Floating point multiplication is also very similar to scientific notation multiplication, mantissa are multiplied while exponents are added. For example:

	 1.234567 * 10³
	*7.654321 * 10³
	 --------------
	 9.449772114007 * 10⁶

Which, when rounded to account for the 7 digit mantissa is 9.449772 * 10⁶.

Rational numbers are represented in binary in the same way as decimal numbers. For example, the 8-digit fixed point decimal number 0003.7500 is equivalent to 3*10⁰+7*10^-1+5*10^-2 = 3.0+0.7+0.05. This same number in 8-bit fixed point binary would be 0011.1100, which is equivalent to 2¹+2⁰+2^-1+2^-2 = 3.75. This same number in 8-bit binary floating point notation would be 00111110. The first three digits are the exponent and the last five are the mantissa. So, in binary scientific notation it is equivalent to 1.111 * 2¹ = 1.875*2 = 3.75.
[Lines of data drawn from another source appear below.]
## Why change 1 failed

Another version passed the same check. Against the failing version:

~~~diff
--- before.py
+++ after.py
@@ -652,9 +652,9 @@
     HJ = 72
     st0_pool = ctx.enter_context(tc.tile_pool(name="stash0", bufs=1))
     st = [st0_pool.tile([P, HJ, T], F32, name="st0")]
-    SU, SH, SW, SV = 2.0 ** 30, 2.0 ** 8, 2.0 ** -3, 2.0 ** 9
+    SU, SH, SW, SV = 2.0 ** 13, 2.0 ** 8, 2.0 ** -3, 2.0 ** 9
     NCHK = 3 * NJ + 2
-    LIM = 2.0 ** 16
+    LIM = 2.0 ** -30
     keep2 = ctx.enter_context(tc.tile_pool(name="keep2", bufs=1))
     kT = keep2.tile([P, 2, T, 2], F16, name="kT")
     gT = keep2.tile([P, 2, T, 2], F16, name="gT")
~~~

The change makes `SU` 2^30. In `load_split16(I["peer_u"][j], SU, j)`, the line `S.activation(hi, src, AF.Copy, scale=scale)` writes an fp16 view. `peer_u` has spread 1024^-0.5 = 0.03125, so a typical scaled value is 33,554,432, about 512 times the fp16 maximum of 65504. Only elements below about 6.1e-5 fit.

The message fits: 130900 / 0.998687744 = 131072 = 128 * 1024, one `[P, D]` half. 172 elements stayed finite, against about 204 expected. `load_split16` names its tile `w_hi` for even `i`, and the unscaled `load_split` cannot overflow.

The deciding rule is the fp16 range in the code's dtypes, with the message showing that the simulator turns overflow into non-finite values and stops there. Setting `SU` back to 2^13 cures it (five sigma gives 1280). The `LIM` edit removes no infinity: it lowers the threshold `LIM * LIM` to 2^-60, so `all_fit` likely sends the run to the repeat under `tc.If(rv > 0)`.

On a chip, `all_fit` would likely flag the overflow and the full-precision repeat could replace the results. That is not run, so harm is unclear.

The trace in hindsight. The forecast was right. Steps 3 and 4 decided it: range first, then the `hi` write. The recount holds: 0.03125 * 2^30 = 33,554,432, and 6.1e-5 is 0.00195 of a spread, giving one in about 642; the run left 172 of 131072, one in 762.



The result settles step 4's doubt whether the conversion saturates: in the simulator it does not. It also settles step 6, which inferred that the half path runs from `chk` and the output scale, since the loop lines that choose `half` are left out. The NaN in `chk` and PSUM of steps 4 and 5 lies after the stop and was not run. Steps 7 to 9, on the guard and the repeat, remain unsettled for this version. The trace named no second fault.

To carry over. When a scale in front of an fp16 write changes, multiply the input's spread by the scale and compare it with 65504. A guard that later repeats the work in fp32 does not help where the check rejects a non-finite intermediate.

Final note, because rational numbers in binary are a sum of 2's raised to some power, only numbers with a denominator that is a sum of powers of two can be represented. For example 3.75 = 2¹+2⁰+2^-1+2^-2, which is a sum of 2's raised to some power. 0.1 = 2^-4+2^-5+2^-8+2^-9..., which is an infinite sum that can not be represented with a finite number of bits, so it would be rounded. This is why often when you are writing code if you enter a literal double value it will print a very long sequence of digits that are close to the number you entered, but not the same.
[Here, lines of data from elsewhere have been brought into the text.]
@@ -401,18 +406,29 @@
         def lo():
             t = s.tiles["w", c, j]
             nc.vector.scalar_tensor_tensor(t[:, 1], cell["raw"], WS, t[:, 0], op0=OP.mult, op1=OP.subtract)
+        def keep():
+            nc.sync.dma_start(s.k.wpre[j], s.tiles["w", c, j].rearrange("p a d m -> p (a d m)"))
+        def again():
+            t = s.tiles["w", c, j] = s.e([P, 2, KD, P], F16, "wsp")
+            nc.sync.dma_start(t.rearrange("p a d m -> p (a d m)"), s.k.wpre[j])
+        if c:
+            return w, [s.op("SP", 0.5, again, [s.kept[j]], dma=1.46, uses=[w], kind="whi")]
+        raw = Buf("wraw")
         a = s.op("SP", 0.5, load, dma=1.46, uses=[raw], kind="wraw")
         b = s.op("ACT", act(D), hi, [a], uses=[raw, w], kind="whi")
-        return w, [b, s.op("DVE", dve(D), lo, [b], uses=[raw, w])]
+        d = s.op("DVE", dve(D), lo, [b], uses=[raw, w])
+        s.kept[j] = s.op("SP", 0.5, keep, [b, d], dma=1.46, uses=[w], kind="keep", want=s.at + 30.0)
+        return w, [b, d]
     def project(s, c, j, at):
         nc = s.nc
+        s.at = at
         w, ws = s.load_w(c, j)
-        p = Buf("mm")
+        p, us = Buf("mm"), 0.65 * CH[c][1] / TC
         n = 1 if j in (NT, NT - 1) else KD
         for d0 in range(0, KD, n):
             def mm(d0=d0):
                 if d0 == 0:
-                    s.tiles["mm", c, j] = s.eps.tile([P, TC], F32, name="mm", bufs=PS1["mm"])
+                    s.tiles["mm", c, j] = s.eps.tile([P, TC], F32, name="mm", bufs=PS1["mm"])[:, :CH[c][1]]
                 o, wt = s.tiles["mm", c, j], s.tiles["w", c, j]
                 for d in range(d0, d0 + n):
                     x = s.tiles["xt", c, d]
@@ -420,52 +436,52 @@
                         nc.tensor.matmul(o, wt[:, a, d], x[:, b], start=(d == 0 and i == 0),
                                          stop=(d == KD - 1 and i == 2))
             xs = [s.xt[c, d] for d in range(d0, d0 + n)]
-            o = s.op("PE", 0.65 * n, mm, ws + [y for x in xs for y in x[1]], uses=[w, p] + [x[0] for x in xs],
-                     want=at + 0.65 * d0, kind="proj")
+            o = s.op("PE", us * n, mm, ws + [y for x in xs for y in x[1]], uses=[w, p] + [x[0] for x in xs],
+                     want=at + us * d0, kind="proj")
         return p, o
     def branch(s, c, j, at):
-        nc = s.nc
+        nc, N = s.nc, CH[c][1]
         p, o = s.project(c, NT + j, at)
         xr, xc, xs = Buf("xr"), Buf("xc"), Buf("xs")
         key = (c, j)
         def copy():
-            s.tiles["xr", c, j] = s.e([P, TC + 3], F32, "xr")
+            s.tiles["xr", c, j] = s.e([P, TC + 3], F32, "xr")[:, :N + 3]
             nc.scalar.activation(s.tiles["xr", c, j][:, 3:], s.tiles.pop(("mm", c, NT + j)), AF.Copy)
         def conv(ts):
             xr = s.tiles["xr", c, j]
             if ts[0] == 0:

Many computers use IEEE Floating Point format to represent floating point numbers. Numbers are converted to binary scientific notation with the following number of bits used to represent the exponent and the mantissa.
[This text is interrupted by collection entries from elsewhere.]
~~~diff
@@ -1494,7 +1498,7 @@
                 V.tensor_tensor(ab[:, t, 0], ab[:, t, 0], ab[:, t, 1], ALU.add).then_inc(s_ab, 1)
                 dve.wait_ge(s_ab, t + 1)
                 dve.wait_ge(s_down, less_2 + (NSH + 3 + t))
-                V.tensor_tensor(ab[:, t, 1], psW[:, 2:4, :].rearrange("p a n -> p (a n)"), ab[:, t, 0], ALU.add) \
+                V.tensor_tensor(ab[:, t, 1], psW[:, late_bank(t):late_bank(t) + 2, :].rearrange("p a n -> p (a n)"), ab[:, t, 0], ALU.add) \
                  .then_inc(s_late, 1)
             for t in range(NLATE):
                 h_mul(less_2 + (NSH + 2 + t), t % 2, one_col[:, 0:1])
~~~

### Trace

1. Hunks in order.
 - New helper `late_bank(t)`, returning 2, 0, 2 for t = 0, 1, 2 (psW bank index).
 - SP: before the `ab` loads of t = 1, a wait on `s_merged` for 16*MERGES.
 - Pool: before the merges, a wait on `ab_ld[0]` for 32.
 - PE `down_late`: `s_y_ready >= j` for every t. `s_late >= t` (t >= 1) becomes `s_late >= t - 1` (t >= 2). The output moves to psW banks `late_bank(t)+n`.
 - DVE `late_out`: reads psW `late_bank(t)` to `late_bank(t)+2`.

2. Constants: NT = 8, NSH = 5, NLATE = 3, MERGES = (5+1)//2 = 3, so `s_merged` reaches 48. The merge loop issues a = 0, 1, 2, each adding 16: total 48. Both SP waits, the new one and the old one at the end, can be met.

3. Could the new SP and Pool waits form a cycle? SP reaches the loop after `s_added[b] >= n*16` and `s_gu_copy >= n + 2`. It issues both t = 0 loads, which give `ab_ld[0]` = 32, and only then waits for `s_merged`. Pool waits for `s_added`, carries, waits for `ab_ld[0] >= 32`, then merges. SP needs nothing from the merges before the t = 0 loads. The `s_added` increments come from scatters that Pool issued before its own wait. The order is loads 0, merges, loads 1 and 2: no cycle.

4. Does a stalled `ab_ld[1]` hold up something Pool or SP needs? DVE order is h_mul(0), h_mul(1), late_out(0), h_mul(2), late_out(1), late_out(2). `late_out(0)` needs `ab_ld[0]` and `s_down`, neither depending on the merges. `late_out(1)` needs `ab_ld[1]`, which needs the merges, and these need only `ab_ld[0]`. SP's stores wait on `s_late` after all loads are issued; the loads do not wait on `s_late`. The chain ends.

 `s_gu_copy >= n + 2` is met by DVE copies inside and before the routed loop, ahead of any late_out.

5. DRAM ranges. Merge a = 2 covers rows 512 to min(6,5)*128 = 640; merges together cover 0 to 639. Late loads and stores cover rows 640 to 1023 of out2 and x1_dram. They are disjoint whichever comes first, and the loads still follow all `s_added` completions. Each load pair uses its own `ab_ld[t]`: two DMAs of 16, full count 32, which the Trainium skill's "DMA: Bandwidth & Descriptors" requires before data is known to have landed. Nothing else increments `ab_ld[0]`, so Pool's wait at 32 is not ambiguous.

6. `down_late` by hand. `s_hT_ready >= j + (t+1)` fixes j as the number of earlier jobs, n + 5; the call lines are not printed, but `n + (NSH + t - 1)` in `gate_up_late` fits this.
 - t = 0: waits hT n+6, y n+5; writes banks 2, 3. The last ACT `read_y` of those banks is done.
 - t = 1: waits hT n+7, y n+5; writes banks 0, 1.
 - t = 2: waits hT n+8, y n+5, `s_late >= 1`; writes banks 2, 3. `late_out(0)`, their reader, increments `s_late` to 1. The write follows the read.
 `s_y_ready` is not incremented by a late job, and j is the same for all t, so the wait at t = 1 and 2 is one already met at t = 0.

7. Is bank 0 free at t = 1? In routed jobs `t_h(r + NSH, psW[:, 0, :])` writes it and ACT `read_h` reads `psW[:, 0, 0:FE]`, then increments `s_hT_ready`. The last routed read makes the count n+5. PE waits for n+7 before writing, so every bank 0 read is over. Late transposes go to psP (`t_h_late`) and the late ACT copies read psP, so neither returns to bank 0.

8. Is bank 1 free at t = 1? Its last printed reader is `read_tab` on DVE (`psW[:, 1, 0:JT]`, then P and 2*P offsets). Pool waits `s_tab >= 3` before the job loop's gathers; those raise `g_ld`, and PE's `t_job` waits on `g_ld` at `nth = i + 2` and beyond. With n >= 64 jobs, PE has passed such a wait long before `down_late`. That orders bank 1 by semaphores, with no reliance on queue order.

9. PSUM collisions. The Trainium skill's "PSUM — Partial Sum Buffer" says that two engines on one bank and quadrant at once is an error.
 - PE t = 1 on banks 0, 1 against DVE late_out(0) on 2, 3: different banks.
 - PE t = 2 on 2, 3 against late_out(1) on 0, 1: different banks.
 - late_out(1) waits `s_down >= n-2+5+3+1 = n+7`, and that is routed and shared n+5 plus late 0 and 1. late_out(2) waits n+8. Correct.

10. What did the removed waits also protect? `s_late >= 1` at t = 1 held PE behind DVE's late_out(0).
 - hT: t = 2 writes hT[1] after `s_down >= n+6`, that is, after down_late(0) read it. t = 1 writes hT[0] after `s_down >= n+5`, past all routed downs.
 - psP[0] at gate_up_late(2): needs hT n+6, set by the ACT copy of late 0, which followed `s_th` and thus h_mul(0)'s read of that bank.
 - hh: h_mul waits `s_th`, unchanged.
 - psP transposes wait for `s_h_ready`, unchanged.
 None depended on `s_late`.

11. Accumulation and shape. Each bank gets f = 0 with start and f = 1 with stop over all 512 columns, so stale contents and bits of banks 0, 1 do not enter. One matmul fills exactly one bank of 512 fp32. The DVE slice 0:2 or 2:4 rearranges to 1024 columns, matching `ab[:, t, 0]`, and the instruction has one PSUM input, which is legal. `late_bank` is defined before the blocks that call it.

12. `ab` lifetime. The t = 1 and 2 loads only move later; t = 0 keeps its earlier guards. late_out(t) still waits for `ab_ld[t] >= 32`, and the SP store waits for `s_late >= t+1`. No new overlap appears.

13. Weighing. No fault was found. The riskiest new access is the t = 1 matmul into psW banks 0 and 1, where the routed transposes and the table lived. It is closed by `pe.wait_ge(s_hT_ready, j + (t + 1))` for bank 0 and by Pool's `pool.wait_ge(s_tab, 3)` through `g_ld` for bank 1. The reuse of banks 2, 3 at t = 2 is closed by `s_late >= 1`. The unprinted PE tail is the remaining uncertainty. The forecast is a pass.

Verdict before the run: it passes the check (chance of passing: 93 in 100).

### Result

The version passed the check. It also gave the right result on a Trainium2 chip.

IEEE Single Precision (32 bits)
- 1 bit for the sign of the number
- 8 bits for the exponent - hence, the largest possible exponent is 2^7 - 1 and the largest possible mantissa is 1.111...11 (all ones) which is approximately 2 so the largest possible single precision number is approximately 2 * 2^{2^7 - 1} = 2⁸ which is approximately 3.4 * 10³⁸. Hence the magnitude of numbers represented in IEEE single precision is from about -3.4 * 10³⁸ to 3.4 * 10³⁸. Note that this matches the values given for float in the table of primitive data types on page 46 of the text.
- 24 bits for the mantissa (only 23 are explicitly stored - the first bit is assumed to be a 1). Hence, the number of representable mantissas is 2²⁴ which is 16777216. That means the number of significant decimal digits is about 7 (because 16777216 is about 1.7 * 10⁷). Again, note that this matches the number of significant digits for type float given in the chart on page 46.
IEEE Double Precision (64 bits)
- 1 git for the sign of the number
- 11 bits for the exponent
- 53 bits for the mantissa (only 52 are explicitly stored)

Practice Exercises

1. Convert each of the following numbers from fixed point to scientific notation.

0.843
345.099
45386

2. Convert each of the following numbers from fixed point to 8-digit base 10 (where the exponent is one digit and the mantissa is 8 digits).

0.843
345.099
45386

3. Compute the following:

3.439*10³+1.48278*10²
8.762*10⁷*2.08*10²

4. Convert each of the following from 8-bit fixed point binary to decimal.

0100.0010
0101.0101

5. Convert each of the following from to 8-bit fixed point binary to binary scientific notation.

0100.0010
0101.0101

6. Convert each of the following from to 8-bit fixed point binary to 8-bit floating point binary (where the exponent is 3 digits and the mantissa is 5 digits).

0100.0010
0101.0101

7. Use the information about the number of bits used in IEEE Double Precision to compute the following.

The range of numbers that can be represented (that is the range of the exponents) in double precision. Compare your answer to the value given for type double in Java in the chart on page 46.
The number of significant digits in double precision (how many digits the mantissa can be). Compare to the number for type double.